We show how the maximum magnitude within a predefined future time horizon may be estimated from an earthquake catalog within the context of Gutenberg-Richter statistics. The aim is to carry out a rigorous uncertainty assessment, and calculate precise confidence intervals based on an imposed level of confidence a. In detail, we present a model for the estimation of the maximum magnitude to occur in a time interval T-f in the future, given a complete earthquake catalog for a time period T in the past and, if available, paleoseismic events. For this goal, we solely assume that earthquakes follow a stationary Poisson process in time with unknown productivity Lambda and obey the Gutenberg-Richter law in magnitude domain with unknown b-value.
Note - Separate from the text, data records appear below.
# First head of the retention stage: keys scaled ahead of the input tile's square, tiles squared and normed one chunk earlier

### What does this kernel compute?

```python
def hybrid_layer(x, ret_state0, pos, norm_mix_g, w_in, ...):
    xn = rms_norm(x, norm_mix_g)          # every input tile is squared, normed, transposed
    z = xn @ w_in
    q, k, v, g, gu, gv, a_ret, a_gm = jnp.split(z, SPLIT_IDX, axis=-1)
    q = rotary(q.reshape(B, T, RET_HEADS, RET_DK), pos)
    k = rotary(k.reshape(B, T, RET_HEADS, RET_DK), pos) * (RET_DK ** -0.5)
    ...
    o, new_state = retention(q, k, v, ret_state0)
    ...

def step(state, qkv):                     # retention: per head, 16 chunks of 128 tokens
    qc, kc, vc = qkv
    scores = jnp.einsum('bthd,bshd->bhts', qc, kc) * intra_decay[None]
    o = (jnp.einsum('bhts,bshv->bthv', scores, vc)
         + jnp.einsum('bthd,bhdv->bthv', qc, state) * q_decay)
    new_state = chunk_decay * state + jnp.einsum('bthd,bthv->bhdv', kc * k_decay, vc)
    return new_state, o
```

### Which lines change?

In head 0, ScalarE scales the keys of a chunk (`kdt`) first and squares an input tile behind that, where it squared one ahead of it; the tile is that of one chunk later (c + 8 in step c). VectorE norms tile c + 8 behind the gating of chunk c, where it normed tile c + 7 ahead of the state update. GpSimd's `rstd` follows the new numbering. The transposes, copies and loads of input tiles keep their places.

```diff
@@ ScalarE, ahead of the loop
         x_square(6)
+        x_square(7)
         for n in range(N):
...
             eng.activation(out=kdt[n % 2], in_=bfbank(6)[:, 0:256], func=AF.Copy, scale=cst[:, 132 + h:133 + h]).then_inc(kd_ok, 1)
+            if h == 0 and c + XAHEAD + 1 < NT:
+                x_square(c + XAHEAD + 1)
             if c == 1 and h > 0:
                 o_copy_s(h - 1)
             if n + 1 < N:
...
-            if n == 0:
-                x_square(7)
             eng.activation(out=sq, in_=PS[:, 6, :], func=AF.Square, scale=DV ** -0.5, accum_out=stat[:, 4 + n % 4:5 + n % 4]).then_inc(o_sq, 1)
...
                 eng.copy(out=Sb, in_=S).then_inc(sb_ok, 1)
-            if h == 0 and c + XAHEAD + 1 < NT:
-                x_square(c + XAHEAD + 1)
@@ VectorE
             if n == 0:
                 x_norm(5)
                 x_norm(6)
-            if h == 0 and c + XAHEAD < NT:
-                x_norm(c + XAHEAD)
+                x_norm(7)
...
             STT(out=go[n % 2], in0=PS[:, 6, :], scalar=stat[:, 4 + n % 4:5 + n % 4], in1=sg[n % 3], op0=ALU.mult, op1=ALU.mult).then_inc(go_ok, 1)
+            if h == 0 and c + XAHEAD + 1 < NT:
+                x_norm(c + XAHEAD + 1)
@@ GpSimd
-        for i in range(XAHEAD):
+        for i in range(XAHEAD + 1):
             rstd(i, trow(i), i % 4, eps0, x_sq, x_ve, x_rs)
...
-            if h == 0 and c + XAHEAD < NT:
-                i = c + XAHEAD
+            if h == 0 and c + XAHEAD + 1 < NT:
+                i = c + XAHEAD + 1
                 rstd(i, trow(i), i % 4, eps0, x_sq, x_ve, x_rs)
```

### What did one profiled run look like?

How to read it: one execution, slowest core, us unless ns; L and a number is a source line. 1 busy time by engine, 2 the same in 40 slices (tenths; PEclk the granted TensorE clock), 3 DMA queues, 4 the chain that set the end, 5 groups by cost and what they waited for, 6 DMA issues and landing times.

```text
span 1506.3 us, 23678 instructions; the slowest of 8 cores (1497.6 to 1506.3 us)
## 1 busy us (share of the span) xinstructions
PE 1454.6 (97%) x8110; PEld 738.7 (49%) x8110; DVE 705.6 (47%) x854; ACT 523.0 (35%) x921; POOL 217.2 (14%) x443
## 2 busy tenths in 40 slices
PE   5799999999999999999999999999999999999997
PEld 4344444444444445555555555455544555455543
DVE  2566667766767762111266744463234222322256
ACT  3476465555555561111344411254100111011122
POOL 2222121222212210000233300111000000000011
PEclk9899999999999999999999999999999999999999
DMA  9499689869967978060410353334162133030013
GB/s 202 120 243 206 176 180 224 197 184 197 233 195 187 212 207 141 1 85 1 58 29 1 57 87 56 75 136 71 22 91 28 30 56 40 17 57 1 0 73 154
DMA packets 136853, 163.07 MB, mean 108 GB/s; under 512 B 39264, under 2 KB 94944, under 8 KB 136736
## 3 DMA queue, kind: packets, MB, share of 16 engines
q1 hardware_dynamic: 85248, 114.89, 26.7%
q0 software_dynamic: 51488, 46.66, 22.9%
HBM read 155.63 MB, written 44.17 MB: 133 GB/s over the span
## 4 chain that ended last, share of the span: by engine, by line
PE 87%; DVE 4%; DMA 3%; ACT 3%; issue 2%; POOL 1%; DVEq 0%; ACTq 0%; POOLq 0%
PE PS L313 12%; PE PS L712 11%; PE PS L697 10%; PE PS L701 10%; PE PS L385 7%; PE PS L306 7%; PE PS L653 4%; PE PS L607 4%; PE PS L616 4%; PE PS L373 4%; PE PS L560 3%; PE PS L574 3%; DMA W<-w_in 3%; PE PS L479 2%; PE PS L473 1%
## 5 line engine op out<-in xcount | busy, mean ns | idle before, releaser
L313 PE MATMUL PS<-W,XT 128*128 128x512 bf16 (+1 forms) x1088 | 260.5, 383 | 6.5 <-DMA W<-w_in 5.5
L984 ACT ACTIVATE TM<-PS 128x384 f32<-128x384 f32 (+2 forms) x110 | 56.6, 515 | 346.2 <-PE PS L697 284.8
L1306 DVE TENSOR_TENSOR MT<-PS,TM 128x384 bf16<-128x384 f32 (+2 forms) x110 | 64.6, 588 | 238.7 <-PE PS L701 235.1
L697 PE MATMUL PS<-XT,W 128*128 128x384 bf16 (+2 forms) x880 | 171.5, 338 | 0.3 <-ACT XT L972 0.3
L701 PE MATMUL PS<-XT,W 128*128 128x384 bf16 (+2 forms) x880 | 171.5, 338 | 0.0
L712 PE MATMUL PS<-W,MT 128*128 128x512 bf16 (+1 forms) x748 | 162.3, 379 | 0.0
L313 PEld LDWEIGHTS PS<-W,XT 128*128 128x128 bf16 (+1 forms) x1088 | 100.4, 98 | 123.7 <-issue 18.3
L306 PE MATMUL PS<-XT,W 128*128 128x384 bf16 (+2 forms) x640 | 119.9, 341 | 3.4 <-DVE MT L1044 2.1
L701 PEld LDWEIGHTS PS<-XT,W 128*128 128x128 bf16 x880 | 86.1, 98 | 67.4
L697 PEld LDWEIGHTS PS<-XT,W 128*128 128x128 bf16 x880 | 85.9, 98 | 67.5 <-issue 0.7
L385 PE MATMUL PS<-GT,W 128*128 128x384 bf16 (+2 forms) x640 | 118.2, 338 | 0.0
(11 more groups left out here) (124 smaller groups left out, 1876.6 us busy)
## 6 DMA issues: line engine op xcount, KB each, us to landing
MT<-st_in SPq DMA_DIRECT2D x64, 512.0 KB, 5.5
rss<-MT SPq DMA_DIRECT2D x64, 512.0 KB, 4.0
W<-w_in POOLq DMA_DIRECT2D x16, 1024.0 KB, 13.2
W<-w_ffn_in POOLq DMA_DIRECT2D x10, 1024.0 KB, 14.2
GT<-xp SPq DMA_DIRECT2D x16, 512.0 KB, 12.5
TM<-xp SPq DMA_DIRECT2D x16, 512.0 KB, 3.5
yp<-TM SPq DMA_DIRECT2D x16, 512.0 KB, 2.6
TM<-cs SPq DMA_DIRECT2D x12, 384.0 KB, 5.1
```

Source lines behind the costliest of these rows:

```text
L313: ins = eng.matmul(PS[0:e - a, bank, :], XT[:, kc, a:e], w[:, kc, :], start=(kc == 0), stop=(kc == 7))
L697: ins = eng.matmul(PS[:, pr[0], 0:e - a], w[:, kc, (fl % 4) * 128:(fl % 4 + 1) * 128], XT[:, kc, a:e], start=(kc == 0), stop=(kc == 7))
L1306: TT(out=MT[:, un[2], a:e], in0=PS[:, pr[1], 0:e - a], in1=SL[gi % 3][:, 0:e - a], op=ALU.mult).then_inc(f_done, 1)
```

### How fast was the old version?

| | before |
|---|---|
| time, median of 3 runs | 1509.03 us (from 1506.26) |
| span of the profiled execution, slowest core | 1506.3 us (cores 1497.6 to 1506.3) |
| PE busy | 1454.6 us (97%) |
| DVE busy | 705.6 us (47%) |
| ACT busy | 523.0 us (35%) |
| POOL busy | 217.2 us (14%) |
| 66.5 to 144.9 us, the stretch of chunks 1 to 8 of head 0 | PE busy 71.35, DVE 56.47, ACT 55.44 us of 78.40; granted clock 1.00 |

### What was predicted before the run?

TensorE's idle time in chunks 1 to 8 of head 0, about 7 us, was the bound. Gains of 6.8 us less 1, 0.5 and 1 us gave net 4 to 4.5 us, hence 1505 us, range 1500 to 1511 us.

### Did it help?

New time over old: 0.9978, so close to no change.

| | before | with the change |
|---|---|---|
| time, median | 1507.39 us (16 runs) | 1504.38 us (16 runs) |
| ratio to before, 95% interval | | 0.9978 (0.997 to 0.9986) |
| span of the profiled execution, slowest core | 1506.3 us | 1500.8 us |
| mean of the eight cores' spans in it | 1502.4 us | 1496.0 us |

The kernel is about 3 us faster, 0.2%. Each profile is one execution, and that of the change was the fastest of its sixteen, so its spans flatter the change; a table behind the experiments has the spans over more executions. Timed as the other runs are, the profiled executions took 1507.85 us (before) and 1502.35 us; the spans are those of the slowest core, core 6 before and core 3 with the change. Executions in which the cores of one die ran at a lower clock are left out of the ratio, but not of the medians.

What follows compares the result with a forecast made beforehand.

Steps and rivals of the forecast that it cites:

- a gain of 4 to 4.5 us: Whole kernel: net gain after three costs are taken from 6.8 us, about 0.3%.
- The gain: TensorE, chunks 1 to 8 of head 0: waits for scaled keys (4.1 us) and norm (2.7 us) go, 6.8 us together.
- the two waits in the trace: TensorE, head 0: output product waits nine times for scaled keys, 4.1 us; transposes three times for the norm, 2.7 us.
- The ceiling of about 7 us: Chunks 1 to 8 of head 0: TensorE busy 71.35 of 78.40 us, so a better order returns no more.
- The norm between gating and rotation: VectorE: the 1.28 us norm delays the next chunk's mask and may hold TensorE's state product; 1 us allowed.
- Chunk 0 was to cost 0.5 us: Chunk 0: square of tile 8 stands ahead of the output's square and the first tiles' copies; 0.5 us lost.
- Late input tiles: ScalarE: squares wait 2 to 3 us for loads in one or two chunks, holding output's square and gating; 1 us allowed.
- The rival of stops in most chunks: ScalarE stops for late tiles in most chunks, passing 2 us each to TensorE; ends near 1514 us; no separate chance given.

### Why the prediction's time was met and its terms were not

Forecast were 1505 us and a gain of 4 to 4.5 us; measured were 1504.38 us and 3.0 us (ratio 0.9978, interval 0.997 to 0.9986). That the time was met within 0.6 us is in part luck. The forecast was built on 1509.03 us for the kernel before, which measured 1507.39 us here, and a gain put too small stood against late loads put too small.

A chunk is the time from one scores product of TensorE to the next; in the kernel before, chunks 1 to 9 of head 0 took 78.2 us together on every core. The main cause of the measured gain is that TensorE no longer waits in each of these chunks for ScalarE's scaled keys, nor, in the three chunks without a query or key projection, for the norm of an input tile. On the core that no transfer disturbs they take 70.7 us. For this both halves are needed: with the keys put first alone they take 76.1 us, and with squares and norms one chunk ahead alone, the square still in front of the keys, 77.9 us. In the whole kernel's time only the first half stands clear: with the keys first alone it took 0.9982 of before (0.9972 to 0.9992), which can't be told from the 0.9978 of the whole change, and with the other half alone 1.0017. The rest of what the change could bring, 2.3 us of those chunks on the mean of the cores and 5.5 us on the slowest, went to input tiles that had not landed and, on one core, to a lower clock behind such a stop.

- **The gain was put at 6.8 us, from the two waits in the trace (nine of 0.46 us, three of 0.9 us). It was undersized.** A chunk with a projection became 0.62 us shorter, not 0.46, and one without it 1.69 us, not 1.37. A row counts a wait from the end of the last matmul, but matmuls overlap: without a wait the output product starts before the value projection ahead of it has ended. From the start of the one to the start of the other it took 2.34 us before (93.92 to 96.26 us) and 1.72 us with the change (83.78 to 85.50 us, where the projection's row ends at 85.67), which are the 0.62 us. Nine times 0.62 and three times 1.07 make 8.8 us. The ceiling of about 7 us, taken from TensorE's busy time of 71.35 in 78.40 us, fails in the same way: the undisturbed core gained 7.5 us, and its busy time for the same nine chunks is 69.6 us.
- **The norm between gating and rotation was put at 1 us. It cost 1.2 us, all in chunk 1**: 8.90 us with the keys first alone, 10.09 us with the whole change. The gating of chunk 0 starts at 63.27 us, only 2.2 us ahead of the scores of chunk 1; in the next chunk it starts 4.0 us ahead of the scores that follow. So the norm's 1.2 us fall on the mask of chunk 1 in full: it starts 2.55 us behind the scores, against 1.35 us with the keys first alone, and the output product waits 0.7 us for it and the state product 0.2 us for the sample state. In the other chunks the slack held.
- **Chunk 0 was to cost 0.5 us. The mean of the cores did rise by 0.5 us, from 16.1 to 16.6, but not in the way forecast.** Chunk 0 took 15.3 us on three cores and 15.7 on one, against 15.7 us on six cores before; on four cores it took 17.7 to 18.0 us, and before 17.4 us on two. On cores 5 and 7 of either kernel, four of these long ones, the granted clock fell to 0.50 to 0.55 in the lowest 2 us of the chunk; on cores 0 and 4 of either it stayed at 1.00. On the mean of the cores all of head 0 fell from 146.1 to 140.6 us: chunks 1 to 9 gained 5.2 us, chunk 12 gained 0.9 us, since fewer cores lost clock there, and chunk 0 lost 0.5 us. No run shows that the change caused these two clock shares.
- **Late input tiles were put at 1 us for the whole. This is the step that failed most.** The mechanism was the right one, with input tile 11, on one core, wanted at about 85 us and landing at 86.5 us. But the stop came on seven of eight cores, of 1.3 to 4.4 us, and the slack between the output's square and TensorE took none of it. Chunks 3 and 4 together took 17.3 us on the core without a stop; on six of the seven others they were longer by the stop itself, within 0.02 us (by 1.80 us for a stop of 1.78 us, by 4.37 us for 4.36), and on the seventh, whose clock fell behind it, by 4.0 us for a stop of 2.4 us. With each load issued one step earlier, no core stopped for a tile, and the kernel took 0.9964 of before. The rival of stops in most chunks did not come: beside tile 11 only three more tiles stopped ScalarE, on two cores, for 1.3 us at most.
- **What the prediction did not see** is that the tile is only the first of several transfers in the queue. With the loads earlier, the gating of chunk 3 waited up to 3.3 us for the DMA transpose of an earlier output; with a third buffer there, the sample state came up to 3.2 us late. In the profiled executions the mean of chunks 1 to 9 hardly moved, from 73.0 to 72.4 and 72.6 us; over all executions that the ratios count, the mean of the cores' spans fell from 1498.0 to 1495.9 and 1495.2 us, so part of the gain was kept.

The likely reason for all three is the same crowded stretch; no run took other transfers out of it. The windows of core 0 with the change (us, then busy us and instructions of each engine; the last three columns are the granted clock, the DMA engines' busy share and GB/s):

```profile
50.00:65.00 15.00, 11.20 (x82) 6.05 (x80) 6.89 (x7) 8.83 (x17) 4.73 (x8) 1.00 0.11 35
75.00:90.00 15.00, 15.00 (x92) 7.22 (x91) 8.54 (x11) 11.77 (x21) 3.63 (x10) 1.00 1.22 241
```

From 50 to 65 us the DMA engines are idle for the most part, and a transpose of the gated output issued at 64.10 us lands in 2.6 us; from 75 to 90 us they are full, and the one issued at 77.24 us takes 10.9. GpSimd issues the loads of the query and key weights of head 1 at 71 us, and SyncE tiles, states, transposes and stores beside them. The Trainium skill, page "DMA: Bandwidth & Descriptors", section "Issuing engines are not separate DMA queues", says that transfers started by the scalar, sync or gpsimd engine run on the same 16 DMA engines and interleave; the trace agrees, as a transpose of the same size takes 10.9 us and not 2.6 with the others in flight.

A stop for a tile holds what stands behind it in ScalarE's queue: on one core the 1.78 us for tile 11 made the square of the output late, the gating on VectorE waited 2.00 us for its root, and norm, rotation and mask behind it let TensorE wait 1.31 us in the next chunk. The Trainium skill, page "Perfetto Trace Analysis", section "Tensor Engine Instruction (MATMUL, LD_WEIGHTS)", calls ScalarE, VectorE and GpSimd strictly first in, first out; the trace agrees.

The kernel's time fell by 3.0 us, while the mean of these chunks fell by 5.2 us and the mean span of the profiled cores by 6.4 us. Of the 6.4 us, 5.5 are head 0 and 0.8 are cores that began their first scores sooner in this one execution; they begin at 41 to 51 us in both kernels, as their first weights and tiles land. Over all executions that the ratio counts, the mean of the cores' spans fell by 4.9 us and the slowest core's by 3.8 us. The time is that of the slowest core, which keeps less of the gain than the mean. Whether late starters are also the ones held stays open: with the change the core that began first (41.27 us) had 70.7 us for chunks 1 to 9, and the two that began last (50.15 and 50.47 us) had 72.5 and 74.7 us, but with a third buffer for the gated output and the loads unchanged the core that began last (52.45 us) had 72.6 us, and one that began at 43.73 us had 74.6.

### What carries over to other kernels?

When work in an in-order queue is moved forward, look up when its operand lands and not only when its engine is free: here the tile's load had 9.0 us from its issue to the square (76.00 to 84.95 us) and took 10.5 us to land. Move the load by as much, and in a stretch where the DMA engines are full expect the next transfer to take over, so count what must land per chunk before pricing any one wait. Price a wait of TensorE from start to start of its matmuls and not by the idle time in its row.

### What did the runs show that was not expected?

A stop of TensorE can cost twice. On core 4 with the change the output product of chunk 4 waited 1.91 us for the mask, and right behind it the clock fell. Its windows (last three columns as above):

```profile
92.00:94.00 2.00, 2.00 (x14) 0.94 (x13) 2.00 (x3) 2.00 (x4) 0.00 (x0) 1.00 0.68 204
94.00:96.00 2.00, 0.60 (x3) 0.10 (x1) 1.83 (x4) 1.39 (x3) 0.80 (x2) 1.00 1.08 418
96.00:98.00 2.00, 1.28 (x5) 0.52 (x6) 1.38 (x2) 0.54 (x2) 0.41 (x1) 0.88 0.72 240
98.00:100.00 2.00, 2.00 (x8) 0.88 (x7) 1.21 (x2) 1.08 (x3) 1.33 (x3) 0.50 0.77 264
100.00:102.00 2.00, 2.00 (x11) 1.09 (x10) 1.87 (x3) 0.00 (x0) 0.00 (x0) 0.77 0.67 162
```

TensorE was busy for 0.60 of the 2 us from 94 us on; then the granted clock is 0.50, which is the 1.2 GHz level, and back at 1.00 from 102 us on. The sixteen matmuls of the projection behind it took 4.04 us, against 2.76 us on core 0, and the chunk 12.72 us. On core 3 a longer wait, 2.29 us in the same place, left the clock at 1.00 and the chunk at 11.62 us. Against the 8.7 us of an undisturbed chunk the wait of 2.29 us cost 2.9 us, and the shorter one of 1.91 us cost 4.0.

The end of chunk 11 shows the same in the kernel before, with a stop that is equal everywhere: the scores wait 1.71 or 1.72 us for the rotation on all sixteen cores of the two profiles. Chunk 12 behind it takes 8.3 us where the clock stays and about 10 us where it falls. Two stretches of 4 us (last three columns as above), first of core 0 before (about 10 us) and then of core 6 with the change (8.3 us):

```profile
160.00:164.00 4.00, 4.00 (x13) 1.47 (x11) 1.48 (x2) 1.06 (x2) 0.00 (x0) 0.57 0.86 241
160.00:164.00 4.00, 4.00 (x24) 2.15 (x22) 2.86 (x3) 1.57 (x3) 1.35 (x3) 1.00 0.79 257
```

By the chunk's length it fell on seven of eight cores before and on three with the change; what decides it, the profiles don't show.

The random variables. and b are estimated by means of Bayes theorem with noninformative prior distributions. Results based on synthetic catalogs and on retrospective calculations of historic catalogs from the highly active area of Japan and the low-seismicity, but high-risk region lower Rhine embayment (LRE) in Germany indicate that the estimated magnitudes are close to the true values. Finally, we discuss whether the techniques can be extended to meet the safety requirements for critical facilities such as nuclear power plants. For this aim, the maximum magnitude for all times has to be considered. In agreement with earlier work, we find that this parameter is not a useful quantity from the viewpoint of statistical inference.